Aussitôt, les larmes avaient coulé des yeux aveugles du jeune homme et son assistante médicale l'avait pris dans ses bras, le berçant comme elle avait l'habitude de le faire.

Cela faisait désormais quinze ans qu'elle était en charge de Tyson Sky, un garçon abandonné par ses parents car né aveugle. Au début, il avait été placé dans un orphelinat où les autres enfants s'étaient souvent moqués de lui à cause de sa cécité. Il était devenu le souffre-douleur de l'institut mais, étonnamment, jusqu'à ses cinq ans, il n'avait jamais bronché. Ce fut d'ailleurs ce comportement qui lui permit d'avoir accès à un hôpital. En effet, un homme voulant adopter avait trouvé admirable son comportement calme et poli. Malheureusement, ne pouvant pas prendre d'enfants à cause de problèmes d'ordre juridique, l'inconnu avait tout de même fait une donation conséquente pour permettre à Tyson de rejoindre un lieu de soins appropriés. Depuis ce jour, l'infirmière Erika Pedersen avait pris en charge ce jeune homme en tant qu'assistante pour l'aider dans son quotidien. Un lien indestructible s'était formé entre eux, proche de celui d'une mère et de son fils.

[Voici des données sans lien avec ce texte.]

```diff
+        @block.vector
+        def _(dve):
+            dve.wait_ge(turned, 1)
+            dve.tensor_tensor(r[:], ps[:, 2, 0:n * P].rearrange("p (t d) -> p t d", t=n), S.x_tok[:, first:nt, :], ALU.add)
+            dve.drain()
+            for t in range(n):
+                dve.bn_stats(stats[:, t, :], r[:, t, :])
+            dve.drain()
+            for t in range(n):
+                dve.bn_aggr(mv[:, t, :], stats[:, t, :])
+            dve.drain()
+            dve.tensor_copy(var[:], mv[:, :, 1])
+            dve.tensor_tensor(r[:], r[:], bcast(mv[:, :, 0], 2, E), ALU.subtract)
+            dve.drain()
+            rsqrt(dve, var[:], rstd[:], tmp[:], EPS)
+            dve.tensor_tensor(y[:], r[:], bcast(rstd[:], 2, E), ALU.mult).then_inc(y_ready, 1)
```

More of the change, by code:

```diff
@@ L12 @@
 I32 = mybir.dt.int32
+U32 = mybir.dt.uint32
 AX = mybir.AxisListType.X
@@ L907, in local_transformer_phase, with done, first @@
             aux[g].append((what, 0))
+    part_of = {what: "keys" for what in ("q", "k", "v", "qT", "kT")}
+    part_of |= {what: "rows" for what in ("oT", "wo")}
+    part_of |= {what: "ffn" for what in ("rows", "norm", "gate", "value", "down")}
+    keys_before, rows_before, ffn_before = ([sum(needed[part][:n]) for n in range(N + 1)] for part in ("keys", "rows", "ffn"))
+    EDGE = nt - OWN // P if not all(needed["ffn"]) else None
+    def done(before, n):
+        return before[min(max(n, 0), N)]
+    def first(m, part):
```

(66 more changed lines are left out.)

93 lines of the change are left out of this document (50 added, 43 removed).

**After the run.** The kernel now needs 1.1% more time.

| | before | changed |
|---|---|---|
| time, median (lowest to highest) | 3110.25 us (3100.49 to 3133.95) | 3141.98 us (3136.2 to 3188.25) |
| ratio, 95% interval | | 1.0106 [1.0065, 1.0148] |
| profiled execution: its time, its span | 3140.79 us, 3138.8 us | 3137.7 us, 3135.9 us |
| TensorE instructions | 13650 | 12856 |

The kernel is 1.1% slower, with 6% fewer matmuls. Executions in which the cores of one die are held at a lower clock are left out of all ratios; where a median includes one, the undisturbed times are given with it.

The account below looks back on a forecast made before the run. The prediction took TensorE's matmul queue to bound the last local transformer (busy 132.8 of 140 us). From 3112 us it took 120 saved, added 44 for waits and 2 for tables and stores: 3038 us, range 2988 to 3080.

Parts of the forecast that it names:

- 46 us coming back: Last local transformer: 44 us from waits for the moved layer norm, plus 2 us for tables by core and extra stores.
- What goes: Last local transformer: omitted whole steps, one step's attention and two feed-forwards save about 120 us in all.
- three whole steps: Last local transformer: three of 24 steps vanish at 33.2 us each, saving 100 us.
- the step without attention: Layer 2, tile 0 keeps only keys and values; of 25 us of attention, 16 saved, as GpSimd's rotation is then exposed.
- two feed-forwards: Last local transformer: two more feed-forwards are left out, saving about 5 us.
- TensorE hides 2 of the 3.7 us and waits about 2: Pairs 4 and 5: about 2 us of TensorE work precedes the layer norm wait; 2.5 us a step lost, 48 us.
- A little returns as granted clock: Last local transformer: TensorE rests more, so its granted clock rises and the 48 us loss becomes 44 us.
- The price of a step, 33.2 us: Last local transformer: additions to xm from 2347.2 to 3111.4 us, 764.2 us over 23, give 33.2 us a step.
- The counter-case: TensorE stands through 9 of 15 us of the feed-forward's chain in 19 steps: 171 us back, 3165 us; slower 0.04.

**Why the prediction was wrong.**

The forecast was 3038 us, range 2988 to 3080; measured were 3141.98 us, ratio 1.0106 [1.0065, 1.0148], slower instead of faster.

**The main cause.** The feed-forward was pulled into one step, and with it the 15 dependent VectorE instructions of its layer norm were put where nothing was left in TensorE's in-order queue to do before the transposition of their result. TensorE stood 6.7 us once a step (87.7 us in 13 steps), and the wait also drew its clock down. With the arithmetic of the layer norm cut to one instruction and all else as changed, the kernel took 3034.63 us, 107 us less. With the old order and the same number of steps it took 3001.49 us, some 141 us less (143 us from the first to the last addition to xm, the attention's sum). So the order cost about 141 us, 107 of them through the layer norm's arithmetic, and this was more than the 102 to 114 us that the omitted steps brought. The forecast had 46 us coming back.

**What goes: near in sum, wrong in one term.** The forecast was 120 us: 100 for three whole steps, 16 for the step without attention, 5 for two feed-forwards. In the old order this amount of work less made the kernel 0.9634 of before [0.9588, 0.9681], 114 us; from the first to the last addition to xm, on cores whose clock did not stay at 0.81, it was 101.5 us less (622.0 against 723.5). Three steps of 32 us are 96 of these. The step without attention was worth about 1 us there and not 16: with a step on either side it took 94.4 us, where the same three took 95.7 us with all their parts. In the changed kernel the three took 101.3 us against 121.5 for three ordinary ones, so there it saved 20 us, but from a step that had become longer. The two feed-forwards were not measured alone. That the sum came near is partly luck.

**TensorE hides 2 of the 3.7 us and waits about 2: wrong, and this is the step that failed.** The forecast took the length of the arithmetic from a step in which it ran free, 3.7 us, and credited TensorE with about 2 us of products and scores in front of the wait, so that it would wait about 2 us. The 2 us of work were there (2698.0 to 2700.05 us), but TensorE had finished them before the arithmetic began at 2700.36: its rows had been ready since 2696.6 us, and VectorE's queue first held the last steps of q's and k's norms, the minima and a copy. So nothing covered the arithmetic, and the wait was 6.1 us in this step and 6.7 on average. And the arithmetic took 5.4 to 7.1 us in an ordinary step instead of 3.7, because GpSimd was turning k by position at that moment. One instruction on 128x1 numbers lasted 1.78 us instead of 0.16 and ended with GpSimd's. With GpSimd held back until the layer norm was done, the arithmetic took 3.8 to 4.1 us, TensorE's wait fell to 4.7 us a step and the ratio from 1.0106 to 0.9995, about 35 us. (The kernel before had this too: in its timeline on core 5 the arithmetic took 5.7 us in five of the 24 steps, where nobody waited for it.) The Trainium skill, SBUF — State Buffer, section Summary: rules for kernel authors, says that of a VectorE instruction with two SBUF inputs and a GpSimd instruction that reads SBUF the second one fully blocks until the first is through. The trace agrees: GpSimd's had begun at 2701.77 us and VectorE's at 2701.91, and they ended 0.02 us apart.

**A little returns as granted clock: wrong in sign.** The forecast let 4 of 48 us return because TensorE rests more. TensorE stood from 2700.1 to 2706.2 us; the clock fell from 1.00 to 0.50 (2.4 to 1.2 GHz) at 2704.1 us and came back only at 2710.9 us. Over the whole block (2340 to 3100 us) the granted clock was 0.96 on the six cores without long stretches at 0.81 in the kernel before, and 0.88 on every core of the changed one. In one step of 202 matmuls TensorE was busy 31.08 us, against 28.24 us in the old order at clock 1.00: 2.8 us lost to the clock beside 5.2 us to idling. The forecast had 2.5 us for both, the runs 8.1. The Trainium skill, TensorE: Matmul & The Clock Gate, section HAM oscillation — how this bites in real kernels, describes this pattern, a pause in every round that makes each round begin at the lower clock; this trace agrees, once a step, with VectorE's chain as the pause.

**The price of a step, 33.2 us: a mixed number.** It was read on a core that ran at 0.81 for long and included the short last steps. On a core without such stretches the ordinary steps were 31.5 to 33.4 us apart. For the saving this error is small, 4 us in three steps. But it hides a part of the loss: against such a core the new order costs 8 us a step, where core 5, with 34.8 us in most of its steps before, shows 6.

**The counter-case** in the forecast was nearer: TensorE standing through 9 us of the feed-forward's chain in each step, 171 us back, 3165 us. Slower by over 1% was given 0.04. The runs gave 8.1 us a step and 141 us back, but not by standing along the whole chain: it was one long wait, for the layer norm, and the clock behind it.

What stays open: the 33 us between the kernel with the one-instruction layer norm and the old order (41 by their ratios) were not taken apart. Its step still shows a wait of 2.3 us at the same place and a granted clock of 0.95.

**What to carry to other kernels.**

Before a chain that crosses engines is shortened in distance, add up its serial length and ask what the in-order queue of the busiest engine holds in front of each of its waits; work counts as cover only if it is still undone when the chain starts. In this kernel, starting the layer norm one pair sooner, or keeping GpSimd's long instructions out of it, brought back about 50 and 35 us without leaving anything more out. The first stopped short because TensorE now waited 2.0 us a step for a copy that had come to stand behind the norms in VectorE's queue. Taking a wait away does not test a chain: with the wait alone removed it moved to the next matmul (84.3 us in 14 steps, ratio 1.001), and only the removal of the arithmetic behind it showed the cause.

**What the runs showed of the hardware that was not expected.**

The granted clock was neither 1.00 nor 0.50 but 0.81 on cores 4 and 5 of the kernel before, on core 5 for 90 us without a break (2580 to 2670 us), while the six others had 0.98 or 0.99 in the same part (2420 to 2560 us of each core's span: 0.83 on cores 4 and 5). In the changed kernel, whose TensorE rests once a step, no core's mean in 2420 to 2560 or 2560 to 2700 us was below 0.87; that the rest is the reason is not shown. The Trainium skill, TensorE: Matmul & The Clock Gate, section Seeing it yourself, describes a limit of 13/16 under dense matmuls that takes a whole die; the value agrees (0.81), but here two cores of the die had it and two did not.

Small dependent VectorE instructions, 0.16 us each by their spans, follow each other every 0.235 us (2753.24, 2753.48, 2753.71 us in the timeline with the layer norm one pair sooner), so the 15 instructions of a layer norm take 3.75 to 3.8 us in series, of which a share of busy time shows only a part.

Alors que ses souvenirs remontaient à la surface de sa mémoire, le jeune homme entendit la porte s'ouvrir et un discret bruit de pas se diriger vers lui.

— Bonsoir, Erika. Suis-je en retard ? demanda-t-il.

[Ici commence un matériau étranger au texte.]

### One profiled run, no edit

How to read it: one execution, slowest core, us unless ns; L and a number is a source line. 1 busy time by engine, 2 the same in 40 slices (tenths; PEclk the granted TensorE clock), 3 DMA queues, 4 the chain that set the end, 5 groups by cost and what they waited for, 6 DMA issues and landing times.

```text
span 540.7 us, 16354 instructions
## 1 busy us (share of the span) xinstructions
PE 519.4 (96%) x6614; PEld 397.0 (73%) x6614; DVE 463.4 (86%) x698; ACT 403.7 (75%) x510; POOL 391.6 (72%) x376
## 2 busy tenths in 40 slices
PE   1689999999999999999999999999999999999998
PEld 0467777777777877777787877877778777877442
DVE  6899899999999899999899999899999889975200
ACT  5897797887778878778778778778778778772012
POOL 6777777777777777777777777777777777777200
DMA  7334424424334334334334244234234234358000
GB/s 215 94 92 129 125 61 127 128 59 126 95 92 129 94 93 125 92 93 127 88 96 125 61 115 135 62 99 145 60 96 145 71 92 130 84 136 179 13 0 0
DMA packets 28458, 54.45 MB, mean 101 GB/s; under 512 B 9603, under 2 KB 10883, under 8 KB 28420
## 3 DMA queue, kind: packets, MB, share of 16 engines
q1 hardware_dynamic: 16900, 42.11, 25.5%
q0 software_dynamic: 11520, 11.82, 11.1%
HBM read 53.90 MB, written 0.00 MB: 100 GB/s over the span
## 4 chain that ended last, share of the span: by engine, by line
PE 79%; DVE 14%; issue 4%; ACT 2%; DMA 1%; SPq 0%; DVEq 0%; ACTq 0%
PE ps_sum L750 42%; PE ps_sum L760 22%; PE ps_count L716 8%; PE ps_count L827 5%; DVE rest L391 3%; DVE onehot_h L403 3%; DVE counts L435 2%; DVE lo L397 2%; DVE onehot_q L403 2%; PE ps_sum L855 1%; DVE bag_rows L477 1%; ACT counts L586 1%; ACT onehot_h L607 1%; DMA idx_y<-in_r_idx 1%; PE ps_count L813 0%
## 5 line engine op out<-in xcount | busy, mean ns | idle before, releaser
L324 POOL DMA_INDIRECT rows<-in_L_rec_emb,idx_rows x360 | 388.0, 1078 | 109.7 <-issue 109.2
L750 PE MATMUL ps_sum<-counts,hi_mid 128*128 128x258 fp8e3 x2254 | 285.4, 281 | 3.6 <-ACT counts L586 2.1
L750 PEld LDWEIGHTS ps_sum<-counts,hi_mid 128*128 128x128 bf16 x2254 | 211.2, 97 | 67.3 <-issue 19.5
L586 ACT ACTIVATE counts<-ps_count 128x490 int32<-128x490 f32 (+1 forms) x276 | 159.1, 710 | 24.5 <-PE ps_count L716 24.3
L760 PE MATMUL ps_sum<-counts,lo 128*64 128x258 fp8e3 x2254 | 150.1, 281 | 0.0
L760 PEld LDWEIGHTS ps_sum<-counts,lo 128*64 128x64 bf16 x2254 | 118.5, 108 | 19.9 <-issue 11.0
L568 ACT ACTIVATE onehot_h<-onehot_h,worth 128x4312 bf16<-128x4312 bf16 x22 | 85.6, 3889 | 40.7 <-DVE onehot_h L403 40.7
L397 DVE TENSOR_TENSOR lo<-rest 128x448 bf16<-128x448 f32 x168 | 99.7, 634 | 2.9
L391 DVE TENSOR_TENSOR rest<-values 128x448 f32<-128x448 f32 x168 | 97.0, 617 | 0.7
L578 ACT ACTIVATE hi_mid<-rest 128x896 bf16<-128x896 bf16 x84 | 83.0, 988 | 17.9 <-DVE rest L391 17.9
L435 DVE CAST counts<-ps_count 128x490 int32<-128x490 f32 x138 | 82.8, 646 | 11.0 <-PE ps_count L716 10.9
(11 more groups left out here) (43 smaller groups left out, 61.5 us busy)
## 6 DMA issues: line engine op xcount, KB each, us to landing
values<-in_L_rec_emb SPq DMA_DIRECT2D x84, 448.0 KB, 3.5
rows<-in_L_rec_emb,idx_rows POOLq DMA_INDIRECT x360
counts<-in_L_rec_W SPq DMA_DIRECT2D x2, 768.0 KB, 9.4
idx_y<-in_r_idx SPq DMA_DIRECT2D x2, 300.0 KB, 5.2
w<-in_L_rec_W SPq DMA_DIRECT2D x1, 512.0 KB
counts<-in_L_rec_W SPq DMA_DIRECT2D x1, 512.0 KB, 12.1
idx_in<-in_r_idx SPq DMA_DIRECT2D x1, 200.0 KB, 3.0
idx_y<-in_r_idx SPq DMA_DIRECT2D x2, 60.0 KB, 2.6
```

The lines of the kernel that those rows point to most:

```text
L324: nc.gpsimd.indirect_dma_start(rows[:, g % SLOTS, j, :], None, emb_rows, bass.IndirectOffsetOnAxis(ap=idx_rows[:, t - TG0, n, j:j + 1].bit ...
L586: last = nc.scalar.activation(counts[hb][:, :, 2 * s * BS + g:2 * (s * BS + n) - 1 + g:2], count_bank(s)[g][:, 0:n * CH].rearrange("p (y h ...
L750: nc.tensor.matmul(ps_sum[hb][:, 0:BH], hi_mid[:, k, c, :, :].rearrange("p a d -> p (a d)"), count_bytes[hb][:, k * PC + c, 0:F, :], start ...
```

— Non, ne t'inquiète pas. J'étais simplement venue t'apporter une bonne nouvelle, enfin, je crois, lui répondit l'infirmière de sa voix cristalline.

— Monsieur Asheim a annoncé sa prochaine visite ?

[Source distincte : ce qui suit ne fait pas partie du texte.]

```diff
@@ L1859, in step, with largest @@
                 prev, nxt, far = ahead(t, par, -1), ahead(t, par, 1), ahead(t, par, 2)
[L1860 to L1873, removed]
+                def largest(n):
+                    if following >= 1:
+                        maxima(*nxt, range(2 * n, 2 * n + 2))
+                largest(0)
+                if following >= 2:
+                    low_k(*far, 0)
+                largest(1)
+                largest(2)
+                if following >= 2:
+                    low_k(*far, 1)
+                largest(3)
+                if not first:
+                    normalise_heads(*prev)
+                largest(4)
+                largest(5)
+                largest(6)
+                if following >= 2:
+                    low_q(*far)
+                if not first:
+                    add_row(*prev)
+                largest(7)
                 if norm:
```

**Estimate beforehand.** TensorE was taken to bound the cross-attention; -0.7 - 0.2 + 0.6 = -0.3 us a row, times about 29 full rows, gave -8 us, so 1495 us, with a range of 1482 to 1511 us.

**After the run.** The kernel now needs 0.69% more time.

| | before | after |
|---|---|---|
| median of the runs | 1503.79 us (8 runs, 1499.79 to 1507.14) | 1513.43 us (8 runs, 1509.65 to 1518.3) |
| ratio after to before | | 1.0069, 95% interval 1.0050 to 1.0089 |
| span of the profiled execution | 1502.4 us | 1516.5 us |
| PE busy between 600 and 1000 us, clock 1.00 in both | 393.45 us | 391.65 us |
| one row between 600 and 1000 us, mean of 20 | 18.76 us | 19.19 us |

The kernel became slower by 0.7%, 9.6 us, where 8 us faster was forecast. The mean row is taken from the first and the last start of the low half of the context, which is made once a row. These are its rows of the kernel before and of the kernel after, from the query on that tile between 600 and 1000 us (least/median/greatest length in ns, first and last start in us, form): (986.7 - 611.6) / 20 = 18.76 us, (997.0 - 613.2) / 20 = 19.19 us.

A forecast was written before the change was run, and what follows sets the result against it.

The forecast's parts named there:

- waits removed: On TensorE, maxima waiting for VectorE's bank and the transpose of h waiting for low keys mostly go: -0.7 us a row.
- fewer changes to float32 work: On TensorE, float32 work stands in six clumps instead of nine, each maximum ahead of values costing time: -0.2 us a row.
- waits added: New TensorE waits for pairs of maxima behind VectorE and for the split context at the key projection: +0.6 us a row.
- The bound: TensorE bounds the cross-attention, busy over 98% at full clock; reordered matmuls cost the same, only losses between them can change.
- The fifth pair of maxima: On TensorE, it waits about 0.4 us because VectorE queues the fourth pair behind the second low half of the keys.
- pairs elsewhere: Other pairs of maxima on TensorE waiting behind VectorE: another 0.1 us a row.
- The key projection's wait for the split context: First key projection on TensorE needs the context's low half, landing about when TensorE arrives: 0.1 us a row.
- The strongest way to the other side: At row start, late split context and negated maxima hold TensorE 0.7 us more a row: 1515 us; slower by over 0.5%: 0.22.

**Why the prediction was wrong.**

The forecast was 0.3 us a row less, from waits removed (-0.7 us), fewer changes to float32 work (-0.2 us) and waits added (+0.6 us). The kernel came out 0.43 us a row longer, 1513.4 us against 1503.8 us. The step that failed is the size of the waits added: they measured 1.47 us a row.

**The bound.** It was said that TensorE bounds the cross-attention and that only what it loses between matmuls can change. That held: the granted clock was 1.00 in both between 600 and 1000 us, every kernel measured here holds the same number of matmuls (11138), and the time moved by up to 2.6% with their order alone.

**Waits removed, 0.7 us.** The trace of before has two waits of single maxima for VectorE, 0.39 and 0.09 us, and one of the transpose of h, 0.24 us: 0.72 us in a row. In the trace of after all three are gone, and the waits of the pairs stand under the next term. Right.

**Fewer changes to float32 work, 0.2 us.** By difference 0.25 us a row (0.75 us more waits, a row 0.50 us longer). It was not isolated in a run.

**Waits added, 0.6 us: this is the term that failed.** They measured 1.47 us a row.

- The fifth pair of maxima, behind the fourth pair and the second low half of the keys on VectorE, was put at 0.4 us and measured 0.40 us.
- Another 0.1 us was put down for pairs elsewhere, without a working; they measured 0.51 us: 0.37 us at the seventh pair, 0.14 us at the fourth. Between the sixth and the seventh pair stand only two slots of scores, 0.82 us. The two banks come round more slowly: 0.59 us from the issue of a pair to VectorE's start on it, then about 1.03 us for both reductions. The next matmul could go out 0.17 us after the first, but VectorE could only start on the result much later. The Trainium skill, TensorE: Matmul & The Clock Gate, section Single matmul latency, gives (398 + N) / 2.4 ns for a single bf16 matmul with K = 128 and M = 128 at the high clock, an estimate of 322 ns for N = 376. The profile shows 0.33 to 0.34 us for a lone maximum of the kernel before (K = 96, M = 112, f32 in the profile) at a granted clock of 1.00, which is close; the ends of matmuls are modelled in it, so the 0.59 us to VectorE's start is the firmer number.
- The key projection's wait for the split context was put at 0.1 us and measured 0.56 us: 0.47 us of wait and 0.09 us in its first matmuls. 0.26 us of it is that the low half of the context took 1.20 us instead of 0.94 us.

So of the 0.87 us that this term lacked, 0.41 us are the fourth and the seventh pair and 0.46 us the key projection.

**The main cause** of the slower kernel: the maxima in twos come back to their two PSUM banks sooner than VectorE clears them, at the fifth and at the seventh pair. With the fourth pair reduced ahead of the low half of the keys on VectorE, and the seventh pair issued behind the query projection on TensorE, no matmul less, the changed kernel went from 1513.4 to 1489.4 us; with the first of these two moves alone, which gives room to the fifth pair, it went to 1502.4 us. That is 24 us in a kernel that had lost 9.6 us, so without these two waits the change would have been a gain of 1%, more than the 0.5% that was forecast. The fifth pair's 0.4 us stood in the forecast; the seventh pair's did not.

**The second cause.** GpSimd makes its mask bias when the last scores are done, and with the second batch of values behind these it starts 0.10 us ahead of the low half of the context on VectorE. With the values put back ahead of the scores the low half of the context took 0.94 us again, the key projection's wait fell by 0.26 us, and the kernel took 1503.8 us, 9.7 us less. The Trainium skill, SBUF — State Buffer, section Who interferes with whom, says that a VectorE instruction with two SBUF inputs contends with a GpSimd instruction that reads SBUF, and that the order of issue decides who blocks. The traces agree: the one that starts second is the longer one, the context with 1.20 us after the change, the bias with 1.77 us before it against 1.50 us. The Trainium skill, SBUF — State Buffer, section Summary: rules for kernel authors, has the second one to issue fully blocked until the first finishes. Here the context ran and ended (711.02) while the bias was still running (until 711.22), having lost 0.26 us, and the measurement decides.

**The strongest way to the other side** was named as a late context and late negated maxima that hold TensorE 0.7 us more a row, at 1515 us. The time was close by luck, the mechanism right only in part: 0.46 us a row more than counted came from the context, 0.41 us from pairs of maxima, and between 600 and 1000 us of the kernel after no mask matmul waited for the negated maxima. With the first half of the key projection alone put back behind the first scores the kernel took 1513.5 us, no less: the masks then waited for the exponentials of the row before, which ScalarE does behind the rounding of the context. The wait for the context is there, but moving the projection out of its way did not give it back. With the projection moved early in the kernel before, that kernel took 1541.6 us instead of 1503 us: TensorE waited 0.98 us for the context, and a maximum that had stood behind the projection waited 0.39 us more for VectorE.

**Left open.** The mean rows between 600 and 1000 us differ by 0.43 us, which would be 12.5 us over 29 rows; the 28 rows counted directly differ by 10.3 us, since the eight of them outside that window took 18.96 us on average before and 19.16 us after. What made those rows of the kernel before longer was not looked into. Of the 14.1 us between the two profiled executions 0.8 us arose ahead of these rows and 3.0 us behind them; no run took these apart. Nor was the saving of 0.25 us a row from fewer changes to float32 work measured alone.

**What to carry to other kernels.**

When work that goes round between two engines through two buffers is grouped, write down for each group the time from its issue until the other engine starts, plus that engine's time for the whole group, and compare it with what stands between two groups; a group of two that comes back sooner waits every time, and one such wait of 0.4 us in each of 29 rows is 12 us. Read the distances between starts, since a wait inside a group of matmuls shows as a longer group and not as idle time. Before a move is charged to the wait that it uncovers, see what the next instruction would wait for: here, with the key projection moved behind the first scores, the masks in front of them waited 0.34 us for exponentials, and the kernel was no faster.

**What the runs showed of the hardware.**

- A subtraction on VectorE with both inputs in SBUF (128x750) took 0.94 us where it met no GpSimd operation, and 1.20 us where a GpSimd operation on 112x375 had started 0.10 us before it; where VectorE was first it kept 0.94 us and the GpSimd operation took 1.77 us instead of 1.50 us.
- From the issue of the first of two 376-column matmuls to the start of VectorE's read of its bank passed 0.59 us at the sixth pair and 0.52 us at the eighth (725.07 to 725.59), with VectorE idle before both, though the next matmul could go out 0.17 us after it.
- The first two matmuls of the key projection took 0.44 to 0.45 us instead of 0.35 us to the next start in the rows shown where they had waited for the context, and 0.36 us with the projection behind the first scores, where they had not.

— On ne peut rien te cacher. Oui, ton bienfaiteur vient te rendre visite demain matin. J'espère que cela n'annule rien à ton planning de jeu.

— Non, heureusement, nous devons nous connecter qu'à partir du début de l'après-midi. Pourrais-je me promener demain avec Monsieur Asheim ?

— Oui, il a fait beau temps aujourd'hui. Allez, va rapidement te laver et endors-toi vite, la journée de demain risque d'être intense pour toi.

Tyson se leva de son lit, permettant à sa « mère » de le contempler. Comme il ne pouvait se rendre compte de son apparence, Erika avait appris à le détailler sous toutes ses coutures afin qu'il se fasse une idée de quel genre d'homme il était devenu.

La dépassant d'au moins deux têtes malgré son mètre soixante-dix, l'infirme possédait un corps bien taillé, à l'exception d'une bedaine rebondie qui lui saillait la ceinture. Il demandait toujours à porter ses cheveux bruns courts, presque rasés, mais il se laissait pousser la barbe. Il avait été compliqué de lui apprendre à se raser et Erika pensait qu'il refusait de retirer ses poils faciaux par peur de se retrouver couvert d'estafilades. Malgré les muscles qui roulaient sous son corps, il avait des mains douces qui se posaient toujours délicatement sur son bras lorsqu'ils allaient faire une balade dans le parc de l'institut. Comme il n'avait pas besoin de soins à proprement parler, il lui arrivait même de l'accompagner dans sa tournée afin de discuter avec les patients de l'hôpital qui le connaissaient tous.

Toute à sa contemplation, elle ne fit pas attention que l'eau venait de se couper. Ce fut le bruit du matelas grinçant qui la ramena à la réalité. Tyson venait de s'asseoir et elle vint lui déposer un baiser sur le front, petit rituel qu'elle réalisait tous les soirs.

— Bonne nuit mon grand.

— Bonne nuit, mamma, répondit-il en se recouchant.

Le lendemain matin, Erika retrouva son patient préféré déjà habillé de ses meilleurs habits. Amusée devant son enthousiasme, elle sortit sa canne blanche et, attrapant son bras, ils se dirigèrent vers l'entrée de l'hôpital. Ils s'assirent sur un banc et attendirent dans un calme silence, seulement rompu par le chant des oiseaux de la campagne de Bergen.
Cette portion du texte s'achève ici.